August 2022 Posts
There is no question in my mind that the real estate market is changing. After a whirlwind last two years and the astounding price appreciation we have seen in the Charleston real estate market, buyers and Realtors alike are waiting for some relief. This cannot go on forever, right? Eventually, the music needs to stop, and the party needs to be broken up before inevitable damage is done.
But making definitive statements about future prices is not something I am willing to do…yet. I, of course, have my theories which are growing stronger each day, but that is basically all I have…a story I am telling myself. I am starting to get calls from loan officers looking for business, agents are slashing prices finally, I am back to making my kids’ breakfasts, and I have time to write a blog post.
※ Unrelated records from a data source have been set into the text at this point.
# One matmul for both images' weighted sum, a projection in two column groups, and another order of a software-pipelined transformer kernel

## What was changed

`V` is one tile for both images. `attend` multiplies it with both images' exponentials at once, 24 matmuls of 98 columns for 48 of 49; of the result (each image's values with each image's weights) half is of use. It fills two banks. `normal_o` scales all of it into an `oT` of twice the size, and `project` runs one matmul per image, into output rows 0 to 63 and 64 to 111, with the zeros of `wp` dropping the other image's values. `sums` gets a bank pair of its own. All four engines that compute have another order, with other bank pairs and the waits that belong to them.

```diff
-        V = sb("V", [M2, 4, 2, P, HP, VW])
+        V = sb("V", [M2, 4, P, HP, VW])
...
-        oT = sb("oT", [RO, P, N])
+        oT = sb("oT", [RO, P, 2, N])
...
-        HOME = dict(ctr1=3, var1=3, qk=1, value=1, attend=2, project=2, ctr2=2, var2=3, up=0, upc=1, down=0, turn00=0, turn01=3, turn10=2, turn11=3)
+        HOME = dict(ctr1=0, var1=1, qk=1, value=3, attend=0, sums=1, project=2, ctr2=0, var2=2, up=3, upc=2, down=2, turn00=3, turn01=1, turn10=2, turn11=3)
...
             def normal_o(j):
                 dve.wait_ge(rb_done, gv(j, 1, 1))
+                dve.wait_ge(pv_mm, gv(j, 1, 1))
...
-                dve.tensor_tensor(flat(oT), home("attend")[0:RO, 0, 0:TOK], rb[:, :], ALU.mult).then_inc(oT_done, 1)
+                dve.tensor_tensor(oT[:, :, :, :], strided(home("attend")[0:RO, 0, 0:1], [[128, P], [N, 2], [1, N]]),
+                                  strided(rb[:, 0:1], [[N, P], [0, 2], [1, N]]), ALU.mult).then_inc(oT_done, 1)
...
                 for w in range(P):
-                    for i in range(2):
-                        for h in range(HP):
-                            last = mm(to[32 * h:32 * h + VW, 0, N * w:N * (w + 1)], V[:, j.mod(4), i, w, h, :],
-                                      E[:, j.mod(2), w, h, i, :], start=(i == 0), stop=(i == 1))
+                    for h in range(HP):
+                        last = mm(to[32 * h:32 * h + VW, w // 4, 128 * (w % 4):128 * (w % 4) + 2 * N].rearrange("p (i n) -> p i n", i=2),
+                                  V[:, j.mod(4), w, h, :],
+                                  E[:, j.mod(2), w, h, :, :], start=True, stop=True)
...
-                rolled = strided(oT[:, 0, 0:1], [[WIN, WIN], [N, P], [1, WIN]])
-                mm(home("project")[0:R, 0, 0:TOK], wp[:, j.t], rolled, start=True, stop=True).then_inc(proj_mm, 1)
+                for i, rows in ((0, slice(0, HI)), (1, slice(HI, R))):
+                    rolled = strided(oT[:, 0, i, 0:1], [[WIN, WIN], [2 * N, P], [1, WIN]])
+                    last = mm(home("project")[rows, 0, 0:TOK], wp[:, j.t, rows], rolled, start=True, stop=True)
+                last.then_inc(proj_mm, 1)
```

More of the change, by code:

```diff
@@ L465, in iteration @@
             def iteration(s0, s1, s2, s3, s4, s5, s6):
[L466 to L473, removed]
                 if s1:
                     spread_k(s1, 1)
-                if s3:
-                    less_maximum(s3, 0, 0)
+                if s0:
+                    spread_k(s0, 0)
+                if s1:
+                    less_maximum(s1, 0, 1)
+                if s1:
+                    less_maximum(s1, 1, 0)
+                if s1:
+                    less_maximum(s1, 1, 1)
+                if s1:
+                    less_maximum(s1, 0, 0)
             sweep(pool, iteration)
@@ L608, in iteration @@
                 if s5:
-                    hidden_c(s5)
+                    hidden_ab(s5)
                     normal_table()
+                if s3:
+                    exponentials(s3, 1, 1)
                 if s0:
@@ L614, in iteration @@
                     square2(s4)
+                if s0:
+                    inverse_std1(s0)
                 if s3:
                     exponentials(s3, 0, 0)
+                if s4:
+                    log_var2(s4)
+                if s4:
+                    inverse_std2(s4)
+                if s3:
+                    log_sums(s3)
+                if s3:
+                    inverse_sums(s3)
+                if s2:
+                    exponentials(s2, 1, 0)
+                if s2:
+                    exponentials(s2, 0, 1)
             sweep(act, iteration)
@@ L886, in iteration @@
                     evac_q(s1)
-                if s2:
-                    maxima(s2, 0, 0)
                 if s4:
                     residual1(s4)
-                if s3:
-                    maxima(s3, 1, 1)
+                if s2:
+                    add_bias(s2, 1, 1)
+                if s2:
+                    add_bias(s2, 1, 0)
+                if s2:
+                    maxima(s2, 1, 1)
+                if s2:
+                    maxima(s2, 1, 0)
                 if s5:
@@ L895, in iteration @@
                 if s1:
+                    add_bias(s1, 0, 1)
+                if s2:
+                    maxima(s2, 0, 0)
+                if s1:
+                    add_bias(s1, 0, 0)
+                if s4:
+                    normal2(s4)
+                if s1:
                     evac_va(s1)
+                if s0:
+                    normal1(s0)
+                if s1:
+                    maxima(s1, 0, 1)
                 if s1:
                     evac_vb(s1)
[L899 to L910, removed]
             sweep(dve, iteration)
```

The news stories are now turning negative, and the sentiment is getting lower every day.
As a Realtor, I have access to a lot of data that I like to overanalyze ad nauseam. I am a numbers person and would gladly stare at charts all day and theorize. Plus, as the Broker of a company, I feel like it is my duty to keep my agents abreast of the changes in our market, whether they welcome the info or not. In my opinion, we do not yet have enough data to make significant and accurate conclusions about the direction prices are headed towards in our real estate market. Further data for August should come out in the next week or so but waiting to see the September and October data will provide much clearer info to solidify a larger trend. I was looking at this particular chart below the other day that is available through our MLS, and that big drop from May to July is looking quite ominous. Is this the telltale sign that the market has topped?
Well, maybe for the immediate future, but not necessarily for the rest of the year. When you look at the rest of the chart and start working on some quick calculations, you will notice that we always have a summer slump before another leg up in the fall. In 2017, we had a 5% dip in median price from July to August. In 2018, we had a 5% dip from May to August. 2018 is a fun year to analyze because we were in a similar rate hiking environment like we currently are in. In 2019, we had a 4% dip from June to July. And then Covid came to town and really changed the dynamics. Even though we were booming with price appreciation, we still had slight summer slumps. The median price dipped 1.5% from August to September in 2020, which was a little late for the summer slump, but the market was weird that year. With the spring being basically off the table for showings, it makes sense that the season was extended. In 2021, we had a 1.5% dip from June to July too, and now we are talking about the craziest market I have ever seen.
So yes, here we are in 2022, and we have a 6% dip from May to July. That is not an insane percentage if you look at the historical data.
We still have a low inventory problem, and the unemployment rate in Charleston is 3% as of June, according to U.S. Bureau of Labor Statistics. All good metrics for further price appreciation ahead, but the macroeconomic environment is very murky and changing daily. From the March lows, inventory has been rising along with the increase in interest rates. According to this chart below taken from the MLS, we saw a 16% gain from March to April, 15% from April to May, 28% from May to June, and almost 24% from June to July.
I have been tracking levels in August, and although we are still adding, the accumulation rate is slowing pretty significantly. We have a long way to go before levels scream buyer’s market. Although unemployment is ticking up slightly from the April low of 2.3% (link), I suspect a more significant move in the unemployment rate would need to come first to swing the pendulum in the other direction from a seller’s market.
As you can tell, I am not willing to say with certainty where our median prices are heading. The summer slump exists, and we are definitely feeling it, but fall is right around the corner. We will keep you posted when the crystal ball gets clearer.